*** Material for this exercise ***
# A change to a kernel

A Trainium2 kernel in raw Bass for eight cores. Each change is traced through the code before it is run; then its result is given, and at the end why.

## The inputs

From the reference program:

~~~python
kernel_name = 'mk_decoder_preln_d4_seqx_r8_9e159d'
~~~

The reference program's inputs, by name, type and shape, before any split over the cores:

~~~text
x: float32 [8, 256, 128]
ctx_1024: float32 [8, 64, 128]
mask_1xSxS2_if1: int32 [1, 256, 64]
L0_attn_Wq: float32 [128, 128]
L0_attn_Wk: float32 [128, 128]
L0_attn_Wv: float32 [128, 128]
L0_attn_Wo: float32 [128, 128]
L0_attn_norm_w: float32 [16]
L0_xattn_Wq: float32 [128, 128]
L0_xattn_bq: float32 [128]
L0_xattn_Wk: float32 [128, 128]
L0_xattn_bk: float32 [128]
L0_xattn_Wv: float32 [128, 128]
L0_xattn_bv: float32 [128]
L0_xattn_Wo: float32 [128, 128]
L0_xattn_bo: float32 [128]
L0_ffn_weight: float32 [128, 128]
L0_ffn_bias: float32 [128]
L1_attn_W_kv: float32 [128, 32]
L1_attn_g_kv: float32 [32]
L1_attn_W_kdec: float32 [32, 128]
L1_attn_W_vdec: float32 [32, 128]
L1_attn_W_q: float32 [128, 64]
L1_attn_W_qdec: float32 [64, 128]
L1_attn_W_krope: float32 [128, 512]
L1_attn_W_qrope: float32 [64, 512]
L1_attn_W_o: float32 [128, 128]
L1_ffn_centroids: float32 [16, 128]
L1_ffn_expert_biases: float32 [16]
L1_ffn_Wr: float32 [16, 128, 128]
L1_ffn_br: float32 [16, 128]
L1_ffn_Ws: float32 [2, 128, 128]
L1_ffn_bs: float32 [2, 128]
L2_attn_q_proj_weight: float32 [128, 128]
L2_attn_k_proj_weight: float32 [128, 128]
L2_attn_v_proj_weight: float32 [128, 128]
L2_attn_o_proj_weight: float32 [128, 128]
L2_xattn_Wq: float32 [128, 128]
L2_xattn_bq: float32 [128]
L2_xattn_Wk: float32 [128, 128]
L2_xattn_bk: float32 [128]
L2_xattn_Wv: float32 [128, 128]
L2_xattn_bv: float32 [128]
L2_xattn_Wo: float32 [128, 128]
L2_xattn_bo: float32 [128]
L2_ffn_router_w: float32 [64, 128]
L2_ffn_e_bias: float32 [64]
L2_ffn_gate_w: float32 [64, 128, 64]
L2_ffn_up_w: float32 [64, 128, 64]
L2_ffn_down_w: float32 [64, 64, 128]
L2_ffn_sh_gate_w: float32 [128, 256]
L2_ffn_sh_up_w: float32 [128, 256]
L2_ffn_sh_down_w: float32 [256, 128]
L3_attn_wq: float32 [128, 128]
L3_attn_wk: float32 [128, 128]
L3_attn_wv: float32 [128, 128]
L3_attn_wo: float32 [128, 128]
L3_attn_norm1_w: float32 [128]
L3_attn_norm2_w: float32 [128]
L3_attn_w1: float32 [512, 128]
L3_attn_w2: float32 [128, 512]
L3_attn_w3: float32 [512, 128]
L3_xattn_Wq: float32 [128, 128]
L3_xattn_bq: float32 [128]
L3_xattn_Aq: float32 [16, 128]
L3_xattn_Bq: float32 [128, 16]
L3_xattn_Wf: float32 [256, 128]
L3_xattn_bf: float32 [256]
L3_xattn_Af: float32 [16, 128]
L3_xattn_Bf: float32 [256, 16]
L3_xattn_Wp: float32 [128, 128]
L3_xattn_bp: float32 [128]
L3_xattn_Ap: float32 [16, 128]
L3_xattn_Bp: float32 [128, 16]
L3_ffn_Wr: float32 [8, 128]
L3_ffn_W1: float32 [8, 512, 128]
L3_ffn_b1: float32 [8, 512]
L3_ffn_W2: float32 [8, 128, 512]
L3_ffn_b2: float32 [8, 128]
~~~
*** End of Material for this exercise ***
[Required action]:
Without changing a single word, reproduce the entries above.

[Answer to the problem]:
# A change to a kernel

A Trainium2 kernel in raw Bass for eight cores. Each change is traced through the code before it is run; then its result is given, and at the end why.

## The inputs

From the reference program:

~~~python
kernel_name = 'mk_decoder_preln_d4_seqx_r8_9e159d'
~~~

The reference program's inputs, by name, type and shape, before any split over the cores:

~~~text
x: float32 [8, 256, 128]
ctx_1024: float32 [8, 64, 128]
mask_1xSxS2_if1: int32 [1, 256, 64]
L0_attn_Wq: float32 [128, 128]
L0_attn_Wk: float32 [128, 128]
L0_attn_Wv: float32 [128, 128]
L0_attn_Wo: float32 [128, 128]
L0_attn_norm_w: float32 [16]
L0_xattn_Wq: float32 [128, 128]
L0_xattn_bq: float32 [128]
L0_xattn_Wk: float32 [128, 128]
L0_xattn_bk: float32 [128]
L0_xattn_Wv: float32 [128, 128]
L0_xattn_bv: float32 [128]
L0_xattn_Wo: float32 [128, 128]
L0_xattn_bo: float32 [128]
L0_ffn_weight: float32 [128, 128]
L0_ffn_bias: float32 [128]
L1_attn_W_kv: float32 [128, 32]
L1_attn_g_kv: float32 [32]
L1_attn_W_kdec: float32 [32, 128]
L1_attn_W_vdec: float32 [32, 128]
L1_attn_W_q: float32 [128, 64]
L1_attn_W_qdec: float32 [64, 128]
L1_attn_W_krope: float32 [128, 512]
L1_attn_W_qrope: float32 [64, 512]
L1_attn_W_o: float32 [128, 128]
L1_ffn_centroids: float32 [16, 128]
L1_ffn_expert_biases: float32 [16]
L1_ffn_Wr: float32 [16, 128, 128]
L1_ffn_br: float32 [16, 128]
L1_ffn_Ws: float32 [2, 128, 128]
L1_ffn_bs: float32 [2, 128]
L2_attn_q_proj_weight: float32 [128, 128]
L2_attn_k_proj_weight: float32 [128, 128]
L2_attn_v_proj_weight: float32 [128, 128]
L2_attn_o_proj_weight: float32 [128, 128]
L2_xattn_Wq: float32 [128, 128]
L2_xattn_bq: float32 [128]
L2_xattn_Wk: float32 [128, 128]
L2_xattn_bk: float32 [128]
L2_xattn_Wv: float32 [128, 128]
L2_xattn_bv: float32 [128]
L2_xattn_Wo: float32 [128, 128]
L2_xattn_bo: float32 [128]
L2_ffn_router_w: float32 [64, 128]
L2_ffn_e_bias: float32 [64]
L2_ffn_gate_w: float32 [64, 128, 64]
L2_ffn_up_w: float32 [64, 128, 64]
L2_ffn_down_w: float32 [64, 64, 128]
L2_ffn_sh_gate_w: float32 [128, 256]
L2_ffn_sh_up_w: float32 [128, 256]
L2_ffn_sh_down_w: float32 [256, 128]
L3_attn_wq: float32 [128, 128]
L3_attn_wk: float32 [128, 128]
L3_attn_wv: float32 [128, 128]
L3_attn_wo: float32 [128, 128]
L3_attn_norm1_w: float32 [128]
L3_attn_norm2_w: float32 [128]
L3_attn_w1: float32 [512, 128]
L3_attn_w2: float32 [128, 512]
L3_attn_w3: float32 [512, 128]
L3_xattn_Wq: float32 [128, 128]
L3_xattn_bq: float32 [128]
L3_xattn_Aq: float32 [16, 128]
L3_xattn_Bq: float32 [128, 16]
L3_xattn_Wf: float32 [256, 128]
L3_xattn_bf: float32 [256]
L3_xattn_Af: float32 [16, 128]
L3_xattn_Bf: float32 [256, 16]
L3_xattn_Wp: float32 [128, 128]
L3_xattn_bp: float32 [128]
L3_xattn_Ap: float32 [16, 128]
L3_xattn_Bp: float32 [128, 16]
L3_ffn_Wr: float32 [8, 128]
L3_ffn_W1: float32 [8, 512, 128]
L3_ffn_b1: float32 [8, 512]
L3_ffn_W2: float32 [8, 128, 512]
L3_ffn_b2: float32 [8, 128]
~~~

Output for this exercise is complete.